2023-09-22

 

 


Uma válvula cardíaca

*Vai ser de substituição e o doente sou eu

  

Antunes Ferreira

Um dia que devia ser de festa (82 anos não se fazem sempre…) tornou-se, de repente, um pesadelo. Parece difícil de acreditar, mas passou-se comigo. Se não vos chateio muito, vou tentar explicar a expressão. Desde já vos peço perdão pelo tempo que eventualmente vos roubarei. Porém a vida é feita de pequenos nadas como canta o Sérgio Godinho, de quem não gosto, mas, mesmo assim, transcrevo um trecho: «Segunda-feira trabalhei de olhos fechados; Na terça-feira acordei impaciente; Na quarta-feira vi os meus braços revoltados; Na quinta-feira lutei com a minha gente; Na sexta-feira soube que ia continuar; No sábado fui à feira do lugar

Mais uma corrida, mais uma viagem; Fim-de-semana é para ganhar coragem

Muito boa noite, senhoras e senhores; Muito boa noite, meninos e meninas; Muito boa noite, Manuéis e Joaquinas; Enfim, boa noite, gente de todas as cores; E feitios e medidas; E perdoem-me as pessoas; Que ficaram esquecidas

Boa noite, amigos, companheiros, camaradas; A vida é feita de pequenos nadas; A vida é feita de pequenos nadas; A vida é feita de pequenos nadas; A vida é feita de pequenos nadas (…)» Há já uns tempos que me sentia muitíssimo cansado sem razão aparente para que isso acontecesse. Não me preocupei muito, a idade não perdoa e a cabeça continuava (e continua) a trabalhar. Porém a dado momento comecei a perguntar-me o que se estaria passando, pois nunca tal não me acontecera. E embora não goste de incomodar, dei conta à Raquel do que já eram as minhas preocupações. Ela pôs-se imediatamente em acção: marcou uma consulta para o Dr. Nazaré, cardiologista (que já me vira há anos) que trabalha na UCS/TAP – a Unidade de Cuidados de Saúde da transportadora aérea portuguesa, que é um verdadeiro mini hospital com valências as mais diversas, só faltando as TAC e as Ressonâncias Magnéticas.

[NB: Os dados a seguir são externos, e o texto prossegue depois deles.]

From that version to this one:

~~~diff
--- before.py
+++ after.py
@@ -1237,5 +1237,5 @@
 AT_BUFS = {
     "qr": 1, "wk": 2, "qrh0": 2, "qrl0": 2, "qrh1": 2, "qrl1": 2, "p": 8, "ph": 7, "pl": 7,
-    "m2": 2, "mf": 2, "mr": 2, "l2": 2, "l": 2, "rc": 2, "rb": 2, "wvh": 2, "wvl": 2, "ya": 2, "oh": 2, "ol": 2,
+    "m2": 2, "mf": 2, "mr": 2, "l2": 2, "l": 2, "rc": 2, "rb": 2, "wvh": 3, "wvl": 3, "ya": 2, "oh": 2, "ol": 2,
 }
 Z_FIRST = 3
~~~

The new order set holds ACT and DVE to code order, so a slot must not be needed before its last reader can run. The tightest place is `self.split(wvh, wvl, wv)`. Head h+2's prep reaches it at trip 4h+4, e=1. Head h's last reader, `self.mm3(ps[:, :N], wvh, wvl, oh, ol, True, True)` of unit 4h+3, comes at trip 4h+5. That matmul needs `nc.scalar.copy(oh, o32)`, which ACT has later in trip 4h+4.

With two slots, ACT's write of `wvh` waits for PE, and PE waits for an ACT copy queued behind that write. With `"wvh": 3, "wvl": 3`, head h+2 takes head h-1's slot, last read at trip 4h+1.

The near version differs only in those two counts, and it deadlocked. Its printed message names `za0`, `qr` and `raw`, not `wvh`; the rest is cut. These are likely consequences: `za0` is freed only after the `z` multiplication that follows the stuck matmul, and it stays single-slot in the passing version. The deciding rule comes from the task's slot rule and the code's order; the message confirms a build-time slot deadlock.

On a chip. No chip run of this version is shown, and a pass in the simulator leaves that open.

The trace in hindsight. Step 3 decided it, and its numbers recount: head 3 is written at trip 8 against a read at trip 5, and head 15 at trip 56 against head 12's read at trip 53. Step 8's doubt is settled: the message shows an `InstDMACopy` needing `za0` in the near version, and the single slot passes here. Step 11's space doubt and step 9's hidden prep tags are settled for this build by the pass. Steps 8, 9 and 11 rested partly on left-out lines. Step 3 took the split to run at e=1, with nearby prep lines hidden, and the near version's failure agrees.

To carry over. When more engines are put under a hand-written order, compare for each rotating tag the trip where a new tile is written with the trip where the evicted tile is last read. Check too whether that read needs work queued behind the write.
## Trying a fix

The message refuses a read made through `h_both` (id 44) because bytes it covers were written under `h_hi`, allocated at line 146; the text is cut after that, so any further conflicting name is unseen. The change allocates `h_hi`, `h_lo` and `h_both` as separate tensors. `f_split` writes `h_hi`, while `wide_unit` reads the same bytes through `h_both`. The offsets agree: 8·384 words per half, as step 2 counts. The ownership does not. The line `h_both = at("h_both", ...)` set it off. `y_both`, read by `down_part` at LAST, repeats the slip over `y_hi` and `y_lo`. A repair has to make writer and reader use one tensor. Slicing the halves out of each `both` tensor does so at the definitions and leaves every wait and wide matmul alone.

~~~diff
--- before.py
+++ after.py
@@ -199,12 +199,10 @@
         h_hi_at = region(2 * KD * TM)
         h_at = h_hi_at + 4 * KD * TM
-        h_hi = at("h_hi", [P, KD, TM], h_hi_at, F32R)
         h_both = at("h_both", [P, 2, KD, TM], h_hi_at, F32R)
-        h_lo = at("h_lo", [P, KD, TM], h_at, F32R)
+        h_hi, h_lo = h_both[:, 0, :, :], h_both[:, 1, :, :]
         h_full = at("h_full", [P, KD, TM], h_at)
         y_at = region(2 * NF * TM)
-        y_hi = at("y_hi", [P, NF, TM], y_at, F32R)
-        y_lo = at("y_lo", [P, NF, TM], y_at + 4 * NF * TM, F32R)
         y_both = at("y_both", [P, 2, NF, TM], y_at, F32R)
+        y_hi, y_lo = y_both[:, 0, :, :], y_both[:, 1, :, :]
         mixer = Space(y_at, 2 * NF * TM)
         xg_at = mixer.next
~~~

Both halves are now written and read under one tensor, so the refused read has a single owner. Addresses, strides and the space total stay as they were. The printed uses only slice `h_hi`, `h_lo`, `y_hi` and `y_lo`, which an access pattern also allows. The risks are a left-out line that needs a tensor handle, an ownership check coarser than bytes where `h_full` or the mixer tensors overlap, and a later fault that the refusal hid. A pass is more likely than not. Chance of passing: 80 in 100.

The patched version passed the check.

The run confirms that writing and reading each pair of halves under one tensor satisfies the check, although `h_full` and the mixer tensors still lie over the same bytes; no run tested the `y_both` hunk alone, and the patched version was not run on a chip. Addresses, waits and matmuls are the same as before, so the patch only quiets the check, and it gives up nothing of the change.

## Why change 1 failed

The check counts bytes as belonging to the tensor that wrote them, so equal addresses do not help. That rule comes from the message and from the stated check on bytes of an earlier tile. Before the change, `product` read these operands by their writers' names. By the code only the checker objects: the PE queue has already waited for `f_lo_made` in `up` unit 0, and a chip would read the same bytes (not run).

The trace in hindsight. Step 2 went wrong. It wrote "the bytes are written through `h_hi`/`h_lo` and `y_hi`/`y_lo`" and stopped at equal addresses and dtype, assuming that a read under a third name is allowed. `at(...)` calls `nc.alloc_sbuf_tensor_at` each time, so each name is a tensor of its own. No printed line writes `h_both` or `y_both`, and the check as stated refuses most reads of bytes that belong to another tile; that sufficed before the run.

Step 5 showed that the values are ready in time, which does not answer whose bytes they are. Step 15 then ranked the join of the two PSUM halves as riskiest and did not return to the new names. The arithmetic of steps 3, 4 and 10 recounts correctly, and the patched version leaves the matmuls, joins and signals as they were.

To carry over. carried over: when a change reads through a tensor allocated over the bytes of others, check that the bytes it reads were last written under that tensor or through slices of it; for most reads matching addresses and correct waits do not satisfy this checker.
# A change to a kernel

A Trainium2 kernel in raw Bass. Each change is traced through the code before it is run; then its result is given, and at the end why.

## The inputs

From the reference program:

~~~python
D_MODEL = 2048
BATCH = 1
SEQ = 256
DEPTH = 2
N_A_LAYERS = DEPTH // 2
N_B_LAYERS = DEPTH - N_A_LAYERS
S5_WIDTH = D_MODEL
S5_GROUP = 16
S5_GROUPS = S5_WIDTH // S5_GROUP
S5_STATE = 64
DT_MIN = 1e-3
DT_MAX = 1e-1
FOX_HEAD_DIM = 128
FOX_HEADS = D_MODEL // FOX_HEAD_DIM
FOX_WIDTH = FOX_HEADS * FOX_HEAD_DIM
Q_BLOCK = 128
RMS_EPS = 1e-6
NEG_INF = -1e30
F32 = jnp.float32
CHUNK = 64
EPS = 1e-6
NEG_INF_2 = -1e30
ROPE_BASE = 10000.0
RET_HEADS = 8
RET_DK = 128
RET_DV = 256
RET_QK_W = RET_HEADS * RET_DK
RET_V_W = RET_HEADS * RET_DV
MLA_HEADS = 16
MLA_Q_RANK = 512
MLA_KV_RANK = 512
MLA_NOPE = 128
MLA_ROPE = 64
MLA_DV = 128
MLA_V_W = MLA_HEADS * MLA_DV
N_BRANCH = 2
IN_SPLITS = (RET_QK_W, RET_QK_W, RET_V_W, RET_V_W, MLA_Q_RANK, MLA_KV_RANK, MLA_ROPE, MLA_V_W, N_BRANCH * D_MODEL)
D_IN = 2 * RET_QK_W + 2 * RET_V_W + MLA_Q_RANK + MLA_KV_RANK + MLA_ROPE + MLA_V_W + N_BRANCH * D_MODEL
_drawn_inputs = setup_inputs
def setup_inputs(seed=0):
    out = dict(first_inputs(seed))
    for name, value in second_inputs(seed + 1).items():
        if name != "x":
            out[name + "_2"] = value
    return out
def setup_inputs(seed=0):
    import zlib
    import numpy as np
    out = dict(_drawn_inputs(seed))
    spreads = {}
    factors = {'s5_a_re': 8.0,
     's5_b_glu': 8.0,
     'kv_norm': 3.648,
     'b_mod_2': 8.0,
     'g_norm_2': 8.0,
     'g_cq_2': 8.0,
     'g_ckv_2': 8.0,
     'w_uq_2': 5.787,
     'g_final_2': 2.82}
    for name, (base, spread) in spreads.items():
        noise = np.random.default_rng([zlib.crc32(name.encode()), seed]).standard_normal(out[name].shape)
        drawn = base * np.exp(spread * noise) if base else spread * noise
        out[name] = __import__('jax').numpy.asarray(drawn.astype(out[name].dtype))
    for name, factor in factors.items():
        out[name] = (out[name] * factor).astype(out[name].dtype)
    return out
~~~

A consulta resultou no pedido do clínico de diversos exames e análises, concluídas todas iria de novo ser visto por ele. E assim aconteceu – logo no dia do meu aniversário. Lá fomos, a Raquel, o Luís Carlos, o nosso terceiro filho a servir não só de acompanhante, mas também de condutor; entrámos (o casal) e o Dr. Nazaré, depois de analisar os documentos, virou-se para mim e disse-me: «Senhor Henrique, o seu caso é MUITO GRAVE!!! Na minha opinião e face ao que estou a ver tem de ser mudada uma válvula cardíaca e substituí-la por uma artificial.»

 Caíram-me embora estivesse sentado, umas «coisas entre pernas» aos pés; e logo no dia dos eus 82 anos! Contudo, o médico prosseguiu: «Trata-se de um assunto MUITO URGENTE! Vou escrever uma carta ao meu colega Rui Telles, que é a maior autoridade nos casos como o seu e trabalha no Hospital de São João. O senhor, na minha opinião, não tem condições para uma intervenção cirúrgica, mas isso competirá ao meu colega; penso que ele utilizará o cateter.» E escreveu a carta que devia ser entregue em mão.

A partir daí podem imaginar como eu (e a família) nos sentimos. Não tenho pejo em confessá-lo: estou um tanto «acagaçado» …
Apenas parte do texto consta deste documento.